BLWP vs BL

[Willsy]

How much more expensive is BLWP against BL? In terms of clock cycles and/or uS?

 

Ta.

[+TheBF]

BLWP   26 (+ addressing)

RTWP   14  (+ addressing)

 

BL        12 (+ addressing)  

B *R11  16 ( RT)

[+TheBF]

Oh but of course if you need nested sub-routines on stack, it is really sad. 

 

DECT RP              10

MOV  R11,*RP      16

BL  @ABCD          20 

-------------------------

                           46 

 

* RETURN

 MOV *RP+,R11   22

 B      *R11          16 

----------------------------

                          38                           

 

* NO MEMORY WAIT STATES ASSUMED

[apersson850]

1 hour ago, TheBF said:

Oh but of course if you need nested sub-routines on stack, it is really sad. 

 

DECT RP              10

MOV  R11,*RP      16

BL  @ABCD          20 

-------------------------

                           46 

 

* RETURN

 MOV *RP+,R11   22

 B      *R11          16 

----------------------------

                          38                           

 

* NO MEMORY WAIT STATES ASSUMED

Corrected slight timing errors

 

DECT RP              10

MOV  R11,*RP      18

BL  @ABCD          20 

-------------------------

                           48 

 

* RETURN

 MOV *RP+,R11   22

 B      *11            12

----------------------------

                           34                          

 

* NO MEMORY WAIT STATES ASSUMED

 

But if you then need to start shuffling around data in the subroutine, since you need more registers than you can "steal" from the calling procedure, you may quickly find yourself in a slower melass than if you use BLWP. It's not just the call to look at, but also the effect of the call.

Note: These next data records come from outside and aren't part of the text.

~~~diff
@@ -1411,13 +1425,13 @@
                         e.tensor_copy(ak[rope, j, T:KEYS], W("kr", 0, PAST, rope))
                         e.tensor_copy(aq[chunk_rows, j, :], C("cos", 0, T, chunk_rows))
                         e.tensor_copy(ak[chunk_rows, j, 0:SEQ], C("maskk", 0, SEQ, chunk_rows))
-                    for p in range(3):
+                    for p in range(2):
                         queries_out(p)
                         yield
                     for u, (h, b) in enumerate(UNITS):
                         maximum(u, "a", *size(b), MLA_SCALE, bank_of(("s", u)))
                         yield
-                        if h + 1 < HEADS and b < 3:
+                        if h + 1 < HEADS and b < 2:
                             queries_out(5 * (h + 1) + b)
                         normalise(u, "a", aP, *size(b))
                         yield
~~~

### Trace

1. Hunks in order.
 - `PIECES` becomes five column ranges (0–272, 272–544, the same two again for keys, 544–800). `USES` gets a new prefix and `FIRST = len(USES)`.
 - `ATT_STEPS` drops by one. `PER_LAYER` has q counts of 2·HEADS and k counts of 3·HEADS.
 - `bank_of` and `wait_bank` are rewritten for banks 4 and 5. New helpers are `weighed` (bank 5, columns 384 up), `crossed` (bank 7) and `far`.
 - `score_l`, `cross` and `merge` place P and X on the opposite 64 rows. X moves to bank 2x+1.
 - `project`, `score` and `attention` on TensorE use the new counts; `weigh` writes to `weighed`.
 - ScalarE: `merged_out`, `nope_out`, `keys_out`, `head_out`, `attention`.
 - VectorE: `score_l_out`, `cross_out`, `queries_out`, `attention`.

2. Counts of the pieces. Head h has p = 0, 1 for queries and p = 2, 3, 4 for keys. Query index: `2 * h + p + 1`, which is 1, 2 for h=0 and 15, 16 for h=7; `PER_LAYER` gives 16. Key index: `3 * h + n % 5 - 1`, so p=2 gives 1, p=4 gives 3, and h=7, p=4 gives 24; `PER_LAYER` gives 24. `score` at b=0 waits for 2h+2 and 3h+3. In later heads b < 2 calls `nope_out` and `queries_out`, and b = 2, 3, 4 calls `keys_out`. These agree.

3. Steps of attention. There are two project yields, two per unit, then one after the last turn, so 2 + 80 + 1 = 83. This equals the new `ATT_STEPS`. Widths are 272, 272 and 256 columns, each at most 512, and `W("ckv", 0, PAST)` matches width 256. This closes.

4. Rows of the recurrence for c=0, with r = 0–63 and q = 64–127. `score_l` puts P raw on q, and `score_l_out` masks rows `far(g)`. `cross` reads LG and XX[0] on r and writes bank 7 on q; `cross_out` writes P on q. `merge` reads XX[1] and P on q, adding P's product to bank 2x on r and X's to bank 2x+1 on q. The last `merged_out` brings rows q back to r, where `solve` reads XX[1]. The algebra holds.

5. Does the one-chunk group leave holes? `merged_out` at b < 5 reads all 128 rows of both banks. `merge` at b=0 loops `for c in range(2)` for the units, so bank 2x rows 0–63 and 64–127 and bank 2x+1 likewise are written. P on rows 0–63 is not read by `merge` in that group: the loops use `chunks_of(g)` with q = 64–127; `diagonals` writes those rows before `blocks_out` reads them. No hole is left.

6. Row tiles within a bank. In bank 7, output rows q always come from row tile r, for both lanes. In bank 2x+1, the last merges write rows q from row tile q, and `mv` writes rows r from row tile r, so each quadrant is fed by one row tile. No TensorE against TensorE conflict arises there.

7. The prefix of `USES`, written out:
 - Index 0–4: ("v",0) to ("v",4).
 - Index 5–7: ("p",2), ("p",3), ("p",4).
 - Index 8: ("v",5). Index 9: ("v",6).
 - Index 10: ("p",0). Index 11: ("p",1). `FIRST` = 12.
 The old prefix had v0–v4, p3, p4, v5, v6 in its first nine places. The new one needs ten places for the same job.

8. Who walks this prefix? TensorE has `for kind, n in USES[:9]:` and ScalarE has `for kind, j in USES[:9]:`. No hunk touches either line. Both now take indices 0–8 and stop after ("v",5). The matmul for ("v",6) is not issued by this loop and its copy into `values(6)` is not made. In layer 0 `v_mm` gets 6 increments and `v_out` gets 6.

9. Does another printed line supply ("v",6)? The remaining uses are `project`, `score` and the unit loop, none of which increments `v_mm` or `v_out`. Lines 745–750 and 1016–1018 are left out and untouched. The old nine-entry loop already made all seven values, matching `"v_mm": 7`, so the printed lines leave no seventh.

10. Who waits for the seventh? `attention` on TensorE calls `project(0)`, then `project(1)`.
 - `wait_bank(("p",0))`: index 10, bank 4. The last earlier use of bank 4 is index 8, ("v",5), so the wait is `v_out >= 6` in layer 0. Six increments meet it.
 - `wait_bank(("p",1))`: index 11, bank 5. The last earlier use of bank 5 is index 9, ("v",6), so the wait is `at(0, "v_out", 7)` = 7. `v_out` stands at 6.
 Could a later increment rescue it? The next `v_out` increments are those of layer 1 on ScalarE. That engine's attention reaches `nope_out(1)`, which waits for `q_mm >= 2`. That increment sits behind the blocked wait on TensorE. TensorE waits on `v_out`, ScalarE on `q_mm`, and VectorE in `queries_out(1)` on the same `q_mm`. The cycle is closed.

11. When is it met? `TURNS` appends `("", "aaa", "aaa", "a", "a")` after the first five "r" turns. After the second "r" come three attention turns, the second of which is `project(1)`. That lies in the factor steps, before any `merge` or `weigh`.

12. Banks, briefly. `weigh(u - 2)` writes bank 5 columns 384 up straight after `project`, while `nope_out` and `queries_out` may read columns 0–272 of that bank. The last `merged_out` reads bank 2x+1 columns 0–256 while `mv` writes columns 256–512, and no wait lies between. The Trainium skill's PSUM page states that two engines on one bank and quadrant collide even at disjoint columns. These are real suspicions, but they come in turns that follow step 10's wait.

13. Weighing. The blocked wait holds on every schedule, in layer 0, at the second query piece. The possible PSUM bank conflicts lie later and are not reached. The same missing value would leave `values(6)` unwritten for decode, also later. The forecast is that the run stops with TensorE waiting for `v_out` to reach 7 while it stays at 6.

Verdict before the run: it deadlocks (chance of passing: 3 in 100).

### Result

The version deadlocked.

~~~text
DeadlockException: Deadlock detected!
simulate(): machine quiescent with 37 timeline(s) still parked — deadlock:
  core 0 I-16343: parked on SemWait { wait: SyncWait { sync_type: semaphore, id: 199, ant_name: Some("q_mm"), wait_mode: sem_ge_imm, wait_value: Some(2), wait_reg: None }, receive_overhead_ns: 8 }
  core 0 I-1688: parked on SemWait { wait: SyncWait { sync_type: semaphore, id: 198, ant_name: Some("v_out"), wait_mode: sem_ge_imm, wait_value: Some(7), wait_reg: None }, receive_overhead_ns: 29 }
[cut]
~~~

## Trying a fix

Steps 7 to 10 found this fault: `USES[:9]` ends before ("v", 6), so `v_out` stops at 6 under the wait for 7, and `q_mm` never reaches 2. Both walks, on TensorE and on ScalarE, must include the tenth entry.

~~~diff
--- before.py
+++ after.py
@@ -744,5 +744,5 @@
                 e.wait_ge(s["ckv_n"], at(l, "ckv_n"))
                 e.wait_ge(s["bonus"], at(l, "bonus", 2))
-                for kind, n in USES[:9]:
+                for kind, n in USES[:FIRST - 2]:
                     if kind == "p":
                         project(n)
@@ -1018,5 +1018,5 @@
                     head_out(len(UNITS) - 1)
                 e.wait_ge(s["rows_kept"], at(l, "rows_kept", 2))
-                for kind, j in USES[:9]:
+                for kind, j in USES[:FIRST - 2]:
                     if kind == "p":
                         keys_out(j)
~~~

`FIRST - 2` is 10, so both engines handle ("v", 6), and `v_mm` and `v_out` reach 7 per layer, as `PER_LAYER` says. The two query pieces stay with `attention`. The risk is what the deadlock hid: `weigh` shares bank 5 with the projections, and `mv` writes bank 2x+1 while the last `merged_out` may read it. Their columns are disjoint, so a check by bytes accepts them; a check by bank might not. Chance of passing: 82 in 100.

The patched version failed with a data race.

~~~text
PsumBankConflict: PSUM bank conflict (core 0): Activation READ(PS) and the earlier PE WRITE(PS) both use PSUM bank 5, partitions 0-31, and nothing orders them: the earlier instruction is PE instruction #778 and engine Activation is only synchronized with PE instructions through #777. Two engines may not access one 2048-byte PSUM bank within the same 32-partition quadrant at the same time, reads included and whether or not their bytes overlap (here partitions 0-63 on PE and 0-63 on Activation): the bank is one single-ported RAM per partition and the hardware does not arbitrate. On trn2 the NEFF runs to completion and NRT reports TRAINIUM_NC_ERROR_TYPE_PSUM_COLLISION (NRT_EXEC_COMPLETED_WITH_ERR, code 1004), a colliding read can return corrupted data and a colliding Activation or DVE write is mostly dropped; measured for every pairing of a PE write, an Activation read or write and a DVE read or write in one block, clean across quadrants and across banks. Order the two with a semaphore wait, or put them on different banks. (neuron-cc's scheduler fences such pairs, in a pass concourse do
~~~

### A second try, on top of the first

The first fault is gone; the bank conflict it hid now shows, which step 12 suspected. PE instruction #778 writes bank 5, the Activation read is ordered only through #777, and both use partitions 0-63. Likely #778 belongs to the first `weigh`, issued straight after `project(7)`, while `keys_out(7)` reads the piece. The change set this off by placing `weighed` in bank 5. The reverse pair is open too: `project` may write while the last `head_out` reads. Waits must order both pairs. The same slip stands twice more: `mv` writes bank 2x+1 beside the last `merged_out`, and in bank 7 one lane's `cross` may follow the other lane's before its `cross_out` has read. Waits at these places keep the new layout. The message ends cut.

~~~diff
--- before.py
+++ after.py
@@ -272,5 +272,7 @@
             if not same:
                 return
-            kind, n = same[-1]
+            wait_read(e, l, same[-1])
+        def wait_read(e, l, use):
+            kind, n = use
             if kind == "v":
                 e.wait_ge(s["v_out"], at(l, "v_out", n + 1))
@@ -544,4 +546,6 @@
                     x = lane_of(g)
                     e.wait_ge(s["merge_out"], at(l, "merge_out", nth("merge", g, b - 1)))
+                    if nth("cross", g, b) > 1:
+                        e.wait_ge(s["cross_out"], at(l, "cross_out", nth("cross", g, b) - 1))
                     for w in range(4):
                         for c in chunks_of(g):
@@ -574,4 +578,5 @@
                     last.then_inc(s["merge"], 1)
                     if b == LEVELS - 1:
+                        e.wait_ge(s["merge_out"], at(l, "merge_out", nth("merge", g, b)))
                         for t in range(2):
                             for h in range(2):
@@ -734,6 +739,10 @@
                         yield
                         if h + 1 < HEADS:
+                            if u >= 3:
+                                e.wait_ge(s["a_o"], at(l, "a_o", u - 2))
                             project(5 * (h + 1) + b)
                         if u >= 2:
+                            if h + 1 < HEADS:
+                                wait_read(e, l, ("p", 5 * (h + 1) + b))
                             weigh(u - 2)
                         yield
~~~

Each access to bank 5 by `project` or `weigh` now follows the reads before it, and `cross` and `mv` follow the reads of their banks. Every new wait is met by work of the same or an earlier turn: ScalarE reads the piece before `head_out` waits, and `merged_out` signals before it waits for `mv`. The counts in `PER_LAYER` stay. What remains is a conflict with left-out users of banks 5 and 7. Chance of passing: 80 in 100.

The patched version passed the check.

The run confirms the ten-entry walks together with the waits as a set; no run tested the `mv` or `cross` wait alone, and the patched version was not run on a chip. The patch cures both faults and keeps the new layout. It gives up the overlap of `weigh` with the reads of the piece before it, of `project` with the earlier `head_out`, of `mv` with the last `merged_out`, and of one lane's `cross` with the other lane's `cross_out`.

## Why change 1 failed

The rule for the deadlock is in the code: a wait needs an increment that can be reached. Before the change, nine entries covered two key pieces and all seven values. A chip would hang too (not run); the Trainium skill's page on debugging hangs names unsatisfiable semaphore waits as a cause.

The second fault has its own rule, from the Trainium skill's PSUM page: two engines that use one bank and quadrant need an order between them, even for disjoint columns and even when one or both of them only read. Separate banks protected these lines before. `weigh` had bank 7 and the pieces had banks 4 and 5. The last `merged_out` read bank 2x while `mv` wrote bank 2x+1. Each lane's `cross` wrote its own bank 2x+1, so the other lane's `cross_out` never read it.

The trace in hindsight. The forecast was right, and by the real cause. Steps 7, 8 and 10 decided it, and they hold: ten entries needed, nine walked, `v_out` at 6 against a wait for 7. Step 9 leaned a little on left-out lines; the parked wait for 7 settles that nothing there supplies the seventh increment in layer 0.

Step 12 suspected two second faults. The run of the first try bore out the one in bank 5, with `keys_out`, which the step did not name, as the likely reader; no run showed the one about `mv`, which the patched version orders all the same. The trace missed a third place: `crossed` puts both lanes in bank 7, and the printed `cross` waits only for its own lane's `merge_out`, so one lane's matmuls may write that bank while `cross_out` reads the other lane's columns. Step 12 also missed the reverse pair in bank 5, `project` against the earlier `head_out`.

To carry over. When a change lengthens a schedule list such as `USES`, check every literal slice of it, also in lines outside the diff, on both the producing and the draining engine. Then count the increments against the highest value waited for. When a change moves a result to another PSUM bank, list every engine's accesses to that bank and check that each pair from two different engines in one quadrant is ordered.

Edited December 1, 2022 by apersson850

[RXB]

Having more Registers is always going to be slightly more efficient as with a set number of registers long term the speed gain is going to sacrifice efficiency.

Adding 10 more Registers is very much like using smaller disks vs larger disks. Yea you can skimp and save but you in long run have to drop features.

A BL uses the same registers, so you end up having to save some stuff then reload it later, this is inefficient. 

BLWP is more like using a stack, matter of fact is very much like pushing and popping a stack.

[speccery]

I want to bring a different point of view to this discussion, which seems to favour BLWP or BL. At least personally, for assembler programs, I very much prefer BL over BLWP. 

• For leaf routines (which don't call other routines) you don't need the stack of return addresses, and you can just do BL @ABCD and B *R11 to return. 
• Comparing BLWP and DECT RP, MOV R11,*RP, BL @routine is not in my opinion fair, since the latter supports recursion and is more flexible in that regard, while the former does not. One should add similar code to BLWP to support multiple levels of calls. And that really becomes involved, something like STWP Rx, AI Rx,-32, MOV Rx,@somewhere+2, BLWP @somewhere.
• In general you want to keep your workspace pointer in the scratchpad memory. This leads to static allocation of workspaces in the scratchpad if you want to use BLWP, not as flexible as with manual stacking of return addresses. Plus you run out of scratchpad space real fast when putting multiple workspaces there.
• One also needs to be careful when using BLWP and a non-trivial program, since if the routine called to with BLWP shares this workspace with other routines, unexpected results might arise if one expects the workspace to preserve its state.
• When using BL, since you're not changing the workspace pointer, you can quickly and easily access the registers of the calling routine with direct references (Rx), without using something more error prone with offsets like MOV @4(R13),R7 to get data from the caller's workspace.

For all of the reasons above I guess all compiler generated code uses BL and not BLWP.

Edited December 2, 2022 by speccery

[apersson850]

26 minutes ago, speccery said:

• ...without using something more error prone with offsets like MOV @4(R13),R7 to get data from the caller's workspace.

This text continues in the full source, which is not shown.